Re: What Actually Happens to All Your Deleted Files?

07/25/2013 12:29 PM

I'm wondering who this guy has in mind for watching his video. He uses words like "Purgatory," which a lot of the current "digital" generation probably don't understand without "googling" it. And it's a little over-dramatized, unless someone does get their hands on your HD.

I never delete to the Trash Can. I usually use "Shift" + "Delete," which, while leaving the file intact until the space is used, gets rid of the pointer to the first sector.
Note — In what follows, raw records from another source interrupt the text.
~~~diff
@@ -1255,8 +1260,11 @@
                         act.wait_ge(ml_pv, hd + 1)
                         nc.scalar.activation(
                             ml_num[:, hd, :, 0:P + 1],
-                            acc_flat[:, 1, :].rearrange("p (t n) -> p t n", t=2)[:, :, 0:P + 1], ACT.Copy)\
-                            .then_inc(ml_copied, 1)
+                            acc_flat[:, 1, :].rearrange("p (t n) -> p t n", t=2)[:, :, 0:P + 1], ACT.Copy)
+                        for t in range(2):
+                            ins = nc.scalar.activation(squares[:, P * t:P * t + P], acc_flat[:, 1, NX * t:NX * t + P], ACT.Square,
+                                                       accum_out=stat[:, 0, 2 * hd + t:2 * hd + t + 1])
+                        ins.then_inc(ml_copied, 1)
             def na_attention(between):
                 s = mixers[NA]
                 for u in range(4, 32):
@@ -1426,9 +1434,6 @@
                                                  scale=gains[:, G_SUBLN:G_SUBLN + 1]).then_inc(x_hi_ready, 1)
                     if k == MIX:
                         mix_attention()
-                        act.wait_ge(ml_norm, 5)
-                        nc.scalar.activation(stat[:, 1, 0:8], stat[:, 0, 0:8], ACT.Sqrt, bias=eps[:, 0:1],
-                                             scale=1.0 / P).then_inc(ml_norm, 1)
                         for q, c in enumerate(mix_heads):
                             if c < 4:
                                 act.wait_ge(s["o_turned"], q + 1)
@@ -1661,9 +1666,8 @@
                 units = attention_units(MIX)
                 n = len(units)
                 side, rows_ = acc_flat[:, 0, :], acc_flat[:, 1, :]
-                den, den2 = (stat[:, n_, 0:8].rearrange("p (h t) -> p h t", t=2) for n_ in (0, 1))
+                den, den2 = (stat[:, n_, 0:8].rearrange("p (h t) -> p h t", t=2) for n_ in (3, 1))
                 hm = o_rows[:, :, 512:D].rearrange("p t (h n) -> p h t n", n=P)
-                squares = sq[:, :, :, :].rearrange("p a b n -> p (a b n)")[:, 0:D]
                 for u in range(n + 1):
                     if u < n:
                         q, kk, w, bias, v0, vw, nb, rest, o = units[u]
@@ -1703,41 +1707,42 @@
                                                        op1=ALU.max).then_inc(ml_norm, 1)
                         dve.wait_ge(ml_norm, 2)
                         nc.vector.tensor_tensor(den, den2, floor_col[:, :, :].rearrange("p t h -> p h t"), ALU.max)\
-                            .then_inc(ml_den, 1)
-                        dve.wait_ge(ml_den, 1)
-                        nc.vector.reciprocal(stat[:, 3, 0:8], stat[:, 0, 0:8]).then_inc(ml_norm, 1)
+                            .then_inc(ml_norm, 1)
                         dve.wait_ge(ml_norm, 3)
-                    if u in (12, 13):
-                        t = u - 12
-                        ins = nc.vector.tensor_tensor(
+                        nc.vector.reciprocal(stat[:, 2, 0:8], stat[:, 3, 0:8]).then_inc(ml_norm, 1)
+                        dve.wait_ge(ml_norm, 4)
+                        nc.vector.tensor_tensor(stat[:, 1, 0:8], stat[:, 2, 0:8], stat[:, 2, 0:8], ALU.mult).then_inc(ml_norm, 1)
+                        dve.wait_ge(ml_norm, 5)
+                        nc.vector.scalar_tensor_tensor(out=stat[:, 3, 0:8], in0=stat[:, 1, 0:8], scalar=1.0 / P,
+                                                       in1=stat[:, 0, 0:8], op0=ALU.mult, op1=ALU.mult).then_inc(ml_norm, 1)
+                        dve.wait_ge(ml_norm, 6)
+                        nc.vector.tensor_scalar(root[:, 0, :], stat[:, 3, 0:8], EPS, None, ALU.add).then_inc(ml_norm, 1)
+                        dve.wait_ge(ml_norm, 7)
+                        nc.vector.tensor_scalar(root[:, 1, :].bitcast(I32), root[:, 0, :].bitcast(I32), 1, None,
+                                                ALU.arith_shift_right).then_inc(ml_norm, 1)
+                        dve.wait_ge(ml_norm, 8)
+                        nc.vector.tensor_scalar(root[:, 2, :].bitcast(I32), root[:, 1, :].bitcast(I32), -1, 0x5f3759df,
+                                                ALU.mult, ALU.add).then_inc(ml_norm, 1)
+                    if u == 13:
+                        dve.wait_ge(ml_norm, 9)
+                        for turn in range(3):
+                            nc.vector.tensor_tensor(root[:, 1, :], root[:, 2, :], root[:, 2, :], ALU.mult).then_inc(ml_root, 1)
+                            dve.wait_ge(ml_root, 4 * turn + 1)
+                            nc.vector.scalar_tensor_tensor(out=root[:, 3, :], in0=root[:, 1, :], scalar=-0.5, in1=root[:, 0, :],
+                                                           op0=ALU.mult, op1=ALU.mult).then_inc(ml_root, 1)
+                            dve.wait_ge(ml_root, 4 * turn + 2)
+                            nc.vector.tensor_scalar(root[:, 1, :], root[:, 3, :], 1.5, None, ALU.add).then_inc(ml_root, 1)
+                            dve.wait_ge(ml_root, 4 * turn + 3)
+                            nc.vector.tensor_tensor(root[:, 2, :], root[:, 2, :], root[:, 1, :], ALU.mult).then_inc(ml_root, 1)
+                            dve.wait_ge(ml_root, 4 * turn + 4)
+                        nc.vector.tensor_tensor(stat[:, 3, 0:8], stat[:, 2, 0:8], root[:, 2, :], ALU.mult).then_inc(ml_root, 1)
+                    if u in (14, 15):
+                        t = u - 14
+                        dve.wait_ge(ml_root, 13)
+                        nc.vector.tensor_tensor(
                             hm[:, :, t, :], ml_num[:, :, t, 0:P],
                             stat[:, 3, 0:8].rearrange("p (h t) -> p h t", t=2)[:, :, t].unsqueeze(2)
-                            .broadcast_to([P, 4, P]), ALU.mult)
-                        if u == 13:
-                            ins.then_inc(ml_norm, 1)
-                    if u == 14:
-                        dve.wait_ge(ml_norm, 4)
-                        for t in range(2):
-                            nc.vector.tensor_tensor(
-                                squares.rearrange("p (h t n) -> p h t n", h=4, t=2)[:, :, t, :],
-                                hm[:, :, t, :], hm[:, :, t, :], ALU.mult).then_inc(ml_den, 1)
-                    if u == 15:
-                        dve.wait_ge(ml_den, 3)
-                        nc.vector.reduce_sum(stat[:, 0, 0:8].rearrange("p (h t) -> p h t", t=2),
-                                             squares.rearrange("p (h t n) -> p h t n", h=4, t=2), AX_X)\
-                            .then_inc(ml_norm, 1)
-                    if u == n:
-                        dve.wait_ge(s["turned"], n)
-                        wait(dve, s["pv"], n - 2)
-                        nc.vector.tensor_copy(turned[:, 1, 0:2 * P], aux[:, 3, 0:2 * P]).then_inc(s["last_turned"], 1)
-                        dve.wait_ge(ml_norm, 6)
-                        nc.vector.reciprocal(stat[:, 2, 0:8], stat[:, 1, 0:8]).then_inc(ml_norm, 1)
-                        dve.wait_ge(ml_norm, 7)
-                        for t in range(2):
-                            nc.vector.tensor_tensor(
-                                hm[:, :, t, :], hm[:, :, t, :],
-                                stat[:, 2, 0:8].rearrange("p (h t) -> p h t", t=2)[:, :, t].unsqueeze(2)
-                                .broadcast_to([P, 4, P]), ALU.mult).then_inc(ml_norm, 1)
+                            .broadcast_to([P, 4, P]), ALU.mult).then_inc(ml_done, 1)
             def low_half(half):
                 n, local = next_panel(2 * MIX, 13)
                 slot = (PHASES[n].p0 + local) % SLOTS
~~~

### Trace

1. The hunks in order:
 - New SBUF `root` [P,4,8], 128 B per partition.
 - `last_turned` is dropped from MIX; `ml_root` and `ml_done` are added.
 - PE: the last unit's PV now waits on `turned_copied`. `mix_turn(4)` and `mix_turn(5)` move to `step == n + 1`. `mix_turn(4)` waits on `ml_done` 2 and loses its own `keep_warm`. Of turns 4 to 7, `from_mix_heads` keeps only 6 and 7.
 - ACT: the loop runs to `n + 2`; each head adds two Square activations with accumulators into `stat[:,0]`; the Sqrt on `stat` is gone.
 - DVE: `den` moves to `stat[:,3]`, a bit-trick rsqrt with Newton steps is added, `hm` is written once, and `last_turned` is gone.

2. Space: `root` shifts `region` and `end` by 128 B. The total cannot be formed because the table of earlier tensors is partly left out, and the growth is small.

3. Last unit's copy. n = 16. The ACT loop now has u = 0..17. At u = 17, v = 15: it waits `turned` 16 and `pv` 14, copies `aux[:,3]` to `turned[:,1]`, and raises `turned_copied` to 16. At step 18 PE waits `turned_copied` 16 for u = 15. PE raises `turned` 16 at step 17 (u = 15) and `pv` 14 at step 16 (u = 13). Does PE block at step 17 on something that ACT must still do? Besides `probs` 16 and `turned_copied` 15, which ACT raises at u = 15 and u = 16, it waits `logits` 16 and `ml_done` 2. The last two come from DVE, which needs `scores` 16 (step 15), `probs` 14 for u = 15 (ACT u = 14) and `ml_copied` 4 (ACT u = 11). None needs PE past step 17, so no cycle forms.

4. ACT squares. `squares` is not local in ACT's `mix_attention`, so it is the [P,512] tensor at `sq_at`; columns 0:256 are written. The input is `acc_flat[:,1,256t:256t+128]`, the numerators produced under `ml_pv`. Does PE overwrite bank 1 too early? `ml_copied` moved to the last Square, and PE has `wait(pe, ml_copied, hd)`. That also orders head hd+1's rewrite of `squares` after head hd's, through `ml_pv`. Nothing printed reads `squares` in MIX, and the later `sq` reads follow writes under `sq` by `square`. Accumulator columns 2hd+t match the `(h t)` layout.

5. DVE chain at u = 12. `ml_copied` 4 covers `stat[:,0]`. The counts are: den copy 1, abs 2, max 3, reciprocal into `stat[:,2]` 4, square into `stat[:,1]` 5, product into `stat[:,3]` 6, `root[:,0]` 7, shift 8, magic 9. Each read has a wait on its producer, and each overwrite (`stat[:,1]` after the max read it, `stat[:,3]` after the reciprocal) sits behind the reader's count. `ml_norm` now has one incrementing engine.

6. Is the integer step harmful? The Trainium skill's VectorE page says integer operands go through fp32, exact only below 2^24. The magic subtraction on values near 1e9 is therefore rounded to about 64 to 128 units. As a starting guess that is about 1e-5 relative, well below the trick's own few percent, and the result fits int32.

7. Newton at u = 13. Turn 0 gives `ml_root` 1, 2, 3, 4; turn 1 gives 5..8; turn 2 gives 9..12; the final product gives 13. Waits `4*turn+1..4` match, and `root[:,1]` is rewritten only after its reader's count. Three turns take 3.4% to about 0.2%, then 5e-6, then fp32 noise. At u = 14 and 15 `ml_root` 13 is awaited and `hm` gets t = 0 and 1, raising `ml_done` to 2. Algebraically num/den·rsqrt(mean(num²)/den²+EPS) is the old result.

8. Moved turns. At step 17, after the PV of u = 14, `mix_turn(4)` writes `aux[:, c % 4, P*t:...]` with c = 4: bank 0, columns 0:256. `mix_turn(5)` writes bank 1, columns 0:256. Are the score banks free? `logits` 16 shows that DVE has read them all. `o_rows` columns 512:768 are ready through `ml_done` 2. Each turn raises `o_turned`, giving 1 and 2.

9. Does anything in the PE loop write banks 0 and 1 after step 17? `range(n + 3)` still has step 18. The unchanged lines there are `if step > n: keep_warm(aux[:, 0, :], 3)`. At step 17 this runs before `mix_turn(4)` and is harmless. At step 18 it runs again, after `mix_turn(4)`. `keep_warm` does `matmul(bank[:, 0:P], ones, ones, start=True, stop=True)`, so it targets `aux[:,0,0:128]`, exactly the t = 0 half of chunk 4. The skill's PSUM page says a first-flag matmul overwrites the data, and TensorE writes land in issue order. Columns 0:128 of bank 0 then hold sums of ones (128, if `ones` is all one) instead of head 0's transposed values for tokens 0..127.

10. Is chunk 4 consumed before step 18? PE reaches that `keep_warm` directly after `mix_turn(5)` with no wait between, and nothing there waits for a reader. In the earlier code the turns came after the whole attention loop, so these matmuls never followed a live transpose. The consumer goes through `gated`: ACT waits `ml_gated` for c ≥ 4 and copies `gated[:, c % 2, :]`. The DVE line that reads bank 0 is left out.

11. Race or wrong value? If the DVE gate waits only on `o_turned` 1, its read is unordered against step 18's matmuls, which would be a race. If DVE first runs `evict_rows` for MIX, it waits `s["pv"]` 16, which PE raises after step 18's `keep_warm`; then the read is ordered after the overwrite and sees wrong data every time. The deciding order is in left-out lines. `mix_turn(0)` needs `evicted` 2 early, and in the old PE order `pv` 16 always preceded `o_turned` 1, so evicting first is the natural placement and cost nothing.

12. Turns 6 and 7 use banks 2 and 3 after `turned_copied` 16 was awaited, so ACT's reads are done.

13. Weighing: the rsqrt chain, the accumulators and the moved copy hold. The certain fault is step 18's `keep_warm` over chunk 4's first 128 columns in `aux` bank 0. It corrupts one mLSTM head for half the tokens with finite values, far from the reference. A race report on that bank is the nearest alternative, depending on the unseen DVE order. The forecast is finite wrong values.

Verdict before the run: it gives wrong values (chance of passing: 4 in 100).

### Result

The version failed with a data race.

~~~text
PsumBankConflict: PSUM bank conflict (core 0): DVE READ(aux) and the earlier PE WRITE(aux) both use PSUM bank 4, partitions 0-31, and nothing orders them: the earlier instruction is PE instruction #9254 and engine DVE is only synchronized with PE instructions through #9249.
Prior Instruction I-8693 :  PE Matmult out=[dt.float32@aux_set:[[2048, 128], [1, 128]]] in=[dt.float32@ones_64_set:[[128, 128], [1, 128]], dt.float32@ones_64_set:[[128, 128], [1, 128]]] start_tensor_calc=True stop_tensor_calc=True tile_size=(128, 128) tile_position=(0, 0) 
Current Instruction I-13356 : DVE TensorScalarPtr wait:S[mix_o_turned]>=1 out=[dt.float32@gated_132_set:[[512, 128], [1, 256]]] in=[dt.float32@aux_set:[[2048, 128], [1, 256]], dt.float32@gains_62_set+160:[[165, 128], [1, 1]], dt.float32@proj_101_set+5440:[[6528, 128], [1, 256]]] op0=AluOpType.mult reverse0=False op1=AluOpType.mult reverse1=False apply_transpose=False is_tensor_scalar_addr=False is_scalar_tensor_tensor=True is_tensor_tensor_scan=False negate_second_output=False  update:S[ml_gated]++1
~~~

I just looked and there are any number of free file "shredders." Years ago I downloaded "Cute File Shredder," but rarely use it. It's name has been changed to AbsoluteShield File Shredder. I don't have a laptop and think the probability is low that my old desktops at home (circa 2004-05) will be stolen. And since most drives are SATA these days, and mine are IDE, less chance someone would seek out the means to peruse my files. The chance of theft probably varies from neighborhood to neighborhood. For each to assess. I don't worry about my work computer, either. It's a small enough town and building security is good.

Actually, if there is something to be concerned about it's if you leave your computer on 24/7 and are also connected to the Internet 24/7. You are now susceptible to probing from the outside world. Ever get an email from a friend that you realize after reading it was not really sent by them? You then realize their mail list has been compromised and their email address is being, and can be, used for whatever purposes the thief/perpetrator wishes. Since most email isn't really secure this can happen even if you aren't connected 24/7. Also, probing can happen while you are surfing and you don't even realize it. That's scarier to me than the status of deleted files.

Because of the built-in capabilities of cell phones they, too, are targets. They are computers in their own right. Couple that with the ability to track them and privacy can sink to quite a low level.

This is becoming common enough that the computer help department here at the university, is getting "hacked" cell phones from students, staff and faculty to "fix."

Wi-fi is also worrisome.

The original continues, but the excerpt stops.